Additional information about blogs: Blogs started by employees and hosted on other domains are considered personal blogs. These blogs must not be advertised or run as official UF or UF Health blogs. If such a blog contains discussion of health-related issues or work matters, the employee should post a disclaimer stating that the blog is not an official UF or UF Health blog, and that the opinions expressed there are his or her own personal opinions and not those of UF or UF. Employees who discuss work matters on personal blogs should be well- versed in appropriate social media behavior and should not violate privacy or other laws that relate to their work environments.

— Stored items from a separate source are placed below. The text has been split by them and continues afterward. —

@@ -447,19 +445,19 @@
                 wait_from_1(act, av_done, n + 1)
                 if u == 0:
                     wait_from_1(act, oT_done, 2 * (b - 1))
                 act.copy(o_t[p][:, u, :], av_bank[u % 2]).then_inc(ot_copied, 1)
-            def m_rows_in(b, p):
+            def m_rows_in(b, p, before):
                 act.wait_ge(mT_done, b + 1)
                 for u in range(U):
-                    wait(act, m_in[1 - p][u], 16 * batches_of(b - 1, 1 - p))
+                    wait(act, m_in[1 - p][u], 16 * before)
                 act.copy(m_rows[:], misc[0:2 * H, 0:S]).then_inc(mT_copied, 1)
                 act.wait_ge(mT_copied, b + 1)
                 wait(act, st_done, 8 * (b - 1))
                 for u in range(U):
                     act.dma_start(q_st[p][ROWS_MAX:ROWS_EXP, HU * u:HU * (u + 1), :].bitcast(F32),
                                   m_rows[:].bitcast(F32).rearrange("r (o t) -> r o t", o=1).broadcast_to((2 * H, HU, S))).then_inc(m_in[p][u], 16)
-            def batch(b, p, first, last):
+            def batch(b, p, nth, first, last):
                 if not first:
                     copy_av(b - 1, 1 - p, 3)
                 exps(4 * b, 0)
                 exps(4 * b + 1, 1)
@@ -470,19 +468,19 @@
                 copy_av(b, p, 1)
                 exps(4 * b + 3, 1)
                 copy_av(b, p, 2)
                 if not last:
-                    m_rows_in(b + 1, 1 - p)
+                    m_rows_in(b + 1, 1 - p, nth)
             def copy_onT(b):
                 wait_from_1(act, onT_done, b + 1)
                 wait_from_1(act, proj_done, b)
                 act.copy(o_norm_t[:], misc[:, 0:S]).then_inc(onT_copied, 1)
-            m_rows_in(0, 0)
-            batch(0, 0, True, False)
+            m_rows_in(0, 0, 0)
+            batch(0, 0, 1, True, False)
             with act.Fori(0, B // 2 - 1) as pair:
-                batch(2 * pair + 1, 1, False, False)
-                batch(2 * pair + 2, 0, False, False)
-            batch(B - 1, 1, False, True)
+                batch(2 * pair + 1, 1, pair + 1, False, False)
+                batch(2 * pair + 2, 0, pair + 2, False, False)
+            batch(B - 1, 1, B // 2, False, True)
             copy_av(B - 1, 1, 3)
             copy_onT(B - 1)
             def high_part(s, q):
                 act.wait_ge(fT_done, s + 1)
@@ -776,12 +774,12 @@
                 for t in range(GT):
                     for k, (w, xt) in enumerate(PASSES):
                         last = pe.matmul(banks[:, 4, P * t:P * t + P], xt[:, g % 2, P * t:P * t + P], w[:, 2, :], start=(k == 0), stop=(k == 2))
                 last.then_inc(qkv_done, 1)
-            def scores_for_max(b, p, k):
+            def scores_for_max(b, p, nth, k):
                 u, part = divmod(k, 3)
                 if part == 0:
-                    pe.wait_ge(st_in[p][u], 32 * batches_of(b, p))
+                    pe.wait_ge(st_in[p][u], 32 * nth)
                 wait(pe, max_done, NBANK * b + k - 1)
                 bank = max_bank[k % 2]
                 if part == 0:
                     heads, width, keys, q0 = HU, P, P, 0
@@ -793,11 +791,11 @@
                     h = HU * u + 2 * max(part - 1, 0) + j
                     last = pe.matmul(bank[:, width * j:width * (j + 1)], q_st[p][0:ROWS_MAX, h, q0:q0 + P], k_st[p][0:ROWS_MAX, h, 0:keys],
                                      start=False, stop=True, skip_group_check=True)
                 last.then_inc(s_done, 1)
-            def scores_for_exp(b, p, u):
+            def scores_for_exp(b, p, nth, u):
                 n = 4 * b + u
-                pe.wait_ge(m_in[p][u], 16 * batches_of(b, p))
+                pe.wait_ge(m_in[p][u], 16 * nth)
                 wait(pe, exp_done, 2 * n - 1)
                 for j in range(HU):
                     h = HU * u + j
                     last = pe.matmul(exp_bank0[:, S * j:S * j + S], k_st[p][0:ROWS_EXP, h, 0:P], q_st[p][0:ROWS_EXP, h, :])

Training: Social media advisers and unit social media managers will be required to attend initial training on social media management, strategies, policies and guidelines. Subsequent training sessions may be offered as new information becomes available and may be mandatory or optional. Social media monitors and unit social media managers should proactively pursue updates, which may come from the web services team, the UF Health Communications social media team, UF Health Communications,  or University Relations.